*** Opening ENTRIES SUPPLIED ***

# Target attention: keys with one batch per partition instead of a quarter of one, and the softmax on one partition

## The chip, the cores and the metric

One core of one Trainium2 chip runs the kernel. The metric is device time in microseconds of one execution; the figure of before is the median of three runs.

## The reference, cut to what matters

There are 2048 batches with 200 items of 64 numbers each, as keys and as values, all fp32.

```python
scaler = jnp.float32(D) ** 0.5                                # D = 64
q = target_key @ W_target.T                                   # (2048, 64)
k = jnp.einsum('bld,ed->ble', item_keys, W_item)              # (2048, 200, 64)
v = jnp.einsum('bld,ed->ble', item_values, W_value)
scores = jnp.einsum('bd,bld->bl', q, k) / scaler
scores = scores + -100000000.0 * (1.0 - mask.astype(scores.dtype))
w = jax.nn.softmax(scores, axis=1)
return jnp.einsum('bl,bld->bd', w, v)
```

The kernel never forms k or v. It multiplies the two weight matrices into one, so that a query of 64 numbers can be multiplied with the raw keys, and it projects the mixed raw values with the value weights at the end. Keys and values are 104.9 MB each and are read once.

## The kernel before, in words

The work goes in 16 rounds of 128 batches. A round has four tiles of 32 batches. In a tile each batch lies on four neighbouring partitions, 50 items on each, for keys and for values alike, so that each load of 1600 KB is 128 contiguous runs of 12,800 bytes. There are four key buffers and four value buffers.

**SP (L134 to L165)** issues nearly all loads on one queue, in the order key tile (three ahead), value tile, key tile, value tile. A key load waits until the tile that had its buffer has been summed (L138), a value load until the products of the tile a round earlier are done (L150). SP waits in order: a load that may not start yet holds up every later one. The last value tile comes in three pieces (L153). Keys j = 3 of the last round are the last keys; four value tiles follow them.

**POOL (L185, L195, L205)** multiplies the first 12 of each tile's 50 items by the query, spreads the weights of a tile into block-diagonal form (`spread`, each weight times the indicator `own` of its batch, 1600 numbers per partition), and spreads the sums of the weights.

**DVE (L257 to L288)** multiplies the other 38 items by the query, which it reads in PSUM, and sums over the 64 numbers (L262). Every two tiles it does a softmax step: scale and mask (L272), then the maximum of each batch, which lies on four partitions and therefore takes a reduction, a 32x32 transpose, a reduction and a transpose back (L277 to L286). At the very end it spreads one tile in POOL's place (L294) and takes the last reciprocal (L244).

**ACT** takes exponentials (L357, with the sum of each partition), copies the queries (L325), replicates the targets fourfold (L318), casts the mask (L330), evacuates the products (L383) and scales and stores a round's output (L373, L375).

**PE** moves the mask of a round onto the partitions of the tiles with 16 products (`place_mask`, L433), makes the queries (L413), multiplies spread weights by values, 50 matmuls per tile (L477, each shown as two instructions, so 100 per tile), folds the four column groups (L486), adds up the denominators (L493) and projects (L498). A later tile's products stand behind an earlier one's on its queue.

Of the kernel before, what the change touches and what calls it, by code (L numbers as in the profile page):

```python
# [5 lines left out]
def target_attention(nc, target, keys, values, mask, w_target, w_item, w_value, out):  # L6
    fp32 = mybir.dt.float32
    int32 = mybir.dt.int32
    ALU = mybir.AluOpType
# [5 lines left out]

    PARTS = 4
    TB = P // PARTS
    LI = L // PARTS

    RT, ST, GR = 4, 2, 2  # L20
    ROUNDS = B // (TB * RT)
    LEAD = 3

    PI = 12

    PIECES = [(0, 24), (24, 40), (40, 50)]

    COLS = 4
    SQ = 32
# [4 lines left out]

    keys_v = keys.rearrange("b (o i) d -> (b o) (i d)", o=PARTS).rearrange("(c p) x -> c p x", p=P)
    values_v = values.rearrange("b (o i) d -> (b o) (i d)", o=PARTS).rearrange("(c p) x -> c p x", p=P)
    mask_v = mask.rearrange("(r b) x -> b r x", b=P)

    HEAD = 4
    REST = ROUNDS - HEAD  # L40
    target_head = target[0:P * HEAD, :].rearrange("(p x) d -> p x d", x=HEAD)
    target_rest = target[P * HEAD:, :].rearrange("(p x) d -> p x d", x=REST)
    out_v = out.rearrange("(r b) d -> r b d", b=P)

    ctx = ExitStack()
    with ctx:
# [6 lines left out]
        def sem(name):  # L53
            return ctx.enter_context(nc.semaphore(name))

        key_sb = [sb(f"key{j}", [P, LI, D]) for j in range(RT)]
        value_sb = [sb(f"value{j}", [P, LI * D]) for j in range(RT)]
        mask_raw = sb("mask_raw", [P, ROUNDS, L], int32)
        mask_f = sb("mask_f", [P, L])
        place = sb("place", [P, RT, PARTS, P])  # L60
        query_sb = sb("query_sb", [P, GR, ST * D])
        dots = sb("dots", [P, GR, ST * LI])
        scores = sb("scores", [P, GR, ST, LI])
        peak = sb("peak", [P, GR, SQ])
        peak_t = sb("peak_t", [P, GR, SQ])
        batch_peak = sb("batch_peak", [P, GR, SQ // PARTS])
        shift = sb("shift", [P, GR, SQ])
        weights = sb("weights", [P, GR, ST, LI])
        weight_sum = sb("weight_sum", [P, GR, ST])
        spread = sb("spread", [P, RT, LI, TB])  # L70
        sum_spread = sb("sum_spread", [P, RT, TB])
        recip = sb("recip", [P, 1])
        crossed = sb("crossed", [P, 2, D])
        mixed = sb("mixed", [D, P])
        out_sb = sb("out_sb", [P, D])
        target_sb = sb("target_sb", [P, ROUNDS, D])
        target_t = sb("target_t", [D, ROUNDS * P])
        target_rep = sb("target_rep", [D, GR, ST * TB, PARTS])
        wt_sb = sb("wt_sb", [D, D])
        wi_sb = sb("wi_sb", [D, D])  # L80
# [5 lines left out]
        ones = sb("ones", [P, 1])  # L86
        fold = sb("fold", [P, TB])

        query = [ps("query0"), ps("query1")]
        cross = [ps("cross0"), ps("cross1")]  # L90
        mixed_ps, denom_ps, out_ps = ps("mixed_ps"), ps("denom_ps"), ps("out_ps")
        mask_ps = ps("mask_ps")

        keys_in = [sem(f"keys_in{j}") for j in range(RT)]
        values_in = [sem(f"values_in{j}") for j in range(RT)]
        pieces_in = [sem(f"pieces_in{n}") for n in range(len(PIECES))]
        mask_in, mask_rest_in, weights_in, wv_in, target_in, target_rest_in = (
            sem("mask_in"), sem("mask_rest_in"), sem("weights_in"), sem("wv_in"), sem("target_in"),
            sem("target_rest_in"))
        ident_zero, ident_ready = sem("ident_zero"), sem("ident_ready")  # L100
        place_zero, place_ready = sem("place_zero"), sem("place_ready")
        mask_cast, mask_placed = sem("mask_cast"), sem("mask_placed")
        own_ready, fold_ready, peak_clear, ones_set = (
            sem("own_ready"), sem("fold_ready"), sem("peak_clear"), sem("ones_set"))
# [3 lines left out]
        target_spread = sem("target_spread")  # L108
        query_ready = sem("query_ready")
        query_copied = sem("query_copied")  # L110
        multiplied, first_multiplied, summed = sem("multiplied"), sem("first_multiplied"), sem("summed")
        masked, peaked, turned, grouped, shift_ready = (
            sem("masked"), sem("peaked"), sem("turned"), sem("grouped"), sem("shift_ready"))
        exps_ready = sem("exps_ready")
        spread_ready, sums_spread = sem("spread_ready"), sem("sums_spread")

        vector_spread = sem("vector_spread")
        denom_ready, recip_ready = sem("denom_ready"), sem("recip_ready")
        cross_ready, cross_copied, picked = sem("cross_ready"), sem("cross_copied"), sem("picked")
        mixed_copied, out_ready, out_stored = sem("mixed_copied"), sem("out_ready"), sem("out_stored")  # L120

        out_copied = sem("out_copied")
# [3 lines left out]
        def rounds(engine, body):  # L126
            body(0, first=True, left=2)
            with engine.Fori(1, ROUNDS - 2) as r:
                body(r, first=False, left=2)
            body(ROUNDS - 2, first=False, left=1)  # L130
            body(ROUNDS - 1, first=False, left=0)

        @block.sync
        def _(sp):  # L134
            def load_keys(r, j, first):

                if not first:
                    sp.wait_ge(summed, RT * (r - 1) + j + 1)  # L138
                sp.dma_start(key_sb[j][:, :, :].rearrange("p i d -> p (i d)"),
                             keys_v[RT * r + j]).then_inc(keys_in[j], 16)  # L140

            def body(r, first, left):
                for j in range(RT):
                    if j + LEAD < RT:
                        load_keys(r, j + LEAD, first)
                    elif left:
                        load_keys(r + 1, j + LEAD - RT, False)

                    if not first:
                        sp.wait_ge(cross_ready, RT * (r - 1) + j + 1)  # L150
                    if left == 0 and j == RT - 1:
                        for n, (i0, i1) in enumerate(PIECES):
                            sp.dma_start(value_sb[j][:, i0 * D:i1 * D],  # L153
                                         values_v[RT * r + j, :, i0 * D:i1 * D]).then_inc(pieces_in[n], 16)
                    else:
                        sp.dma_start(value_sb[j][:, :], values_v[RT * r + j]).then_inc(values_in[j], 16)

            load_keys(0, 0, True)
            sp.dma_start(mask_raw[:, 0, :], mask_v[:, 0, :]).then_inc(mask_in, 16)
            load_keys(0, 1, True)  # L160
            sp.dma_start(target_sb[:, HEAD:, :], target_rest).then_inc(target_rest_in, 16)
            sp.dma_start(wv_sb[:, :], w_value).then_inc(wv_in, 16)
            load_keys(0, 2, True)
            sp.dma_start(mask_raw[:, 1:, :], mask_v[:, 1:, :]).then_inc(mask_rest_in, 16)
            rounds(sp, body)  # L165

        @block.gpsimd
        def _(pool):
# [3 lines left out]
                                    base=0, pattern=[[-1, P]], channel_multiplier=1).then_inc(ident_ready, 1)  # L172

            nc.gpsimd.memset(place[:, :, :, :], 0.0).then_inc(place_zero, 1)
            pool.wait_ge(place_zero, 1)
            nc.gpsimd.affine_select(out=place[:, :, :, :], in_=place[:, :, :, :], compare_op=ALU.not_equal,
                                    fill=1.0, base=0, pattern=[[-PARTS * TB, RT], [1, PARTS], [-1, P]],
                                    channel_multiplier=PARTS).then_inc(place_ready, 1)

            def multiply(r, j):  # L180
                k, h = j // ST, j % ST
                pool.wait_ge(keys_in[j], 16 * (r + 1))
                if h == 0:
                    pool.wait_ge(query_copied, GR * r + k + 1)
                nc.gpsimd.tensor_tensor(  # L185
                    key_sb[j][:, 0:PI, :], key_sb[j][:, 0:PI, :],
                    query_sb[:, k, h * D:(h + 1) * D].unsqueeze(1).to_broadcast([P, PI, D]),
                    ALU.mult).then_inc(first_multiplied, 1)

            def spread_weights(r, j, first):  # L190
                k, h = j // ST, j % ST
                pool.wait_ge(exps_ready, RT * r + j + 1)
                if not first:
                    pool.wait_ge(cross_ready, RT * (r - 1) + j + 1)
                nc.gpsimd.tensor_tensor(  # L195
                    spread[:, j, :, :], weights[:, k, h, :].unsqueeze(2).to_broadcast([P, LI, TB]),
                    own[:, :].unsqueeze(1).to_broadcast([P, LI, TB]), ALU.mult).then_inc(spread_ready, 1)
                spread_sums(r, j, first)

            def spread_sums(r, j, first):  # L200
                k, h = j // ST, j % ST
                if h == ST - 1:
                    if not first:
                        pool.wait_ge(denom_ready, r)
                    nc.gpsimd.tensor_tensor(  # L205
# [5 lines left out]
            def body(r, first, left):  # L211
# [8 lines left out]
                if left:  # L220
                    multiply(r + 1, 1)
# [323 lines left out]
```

*** Closing ENTRIES SUPPLIED ***

■ EXERCISE:
Go through the entries and filter for lines holding the word "body"; copy each match.

■ EXERCISE RESPONSE:
        def rounds(engine, body):  # L126
            body(0, first=True, left=2)
                body(r, first=False, left=2)
            body(ROUNDS - 2, first=False, left=1)  # L130
            body(ROUNDS - 1, first=False, left=0)
            def body(r, first, left):
            rounds(sp, body)  # L165
            def body(r, first, left):  # L211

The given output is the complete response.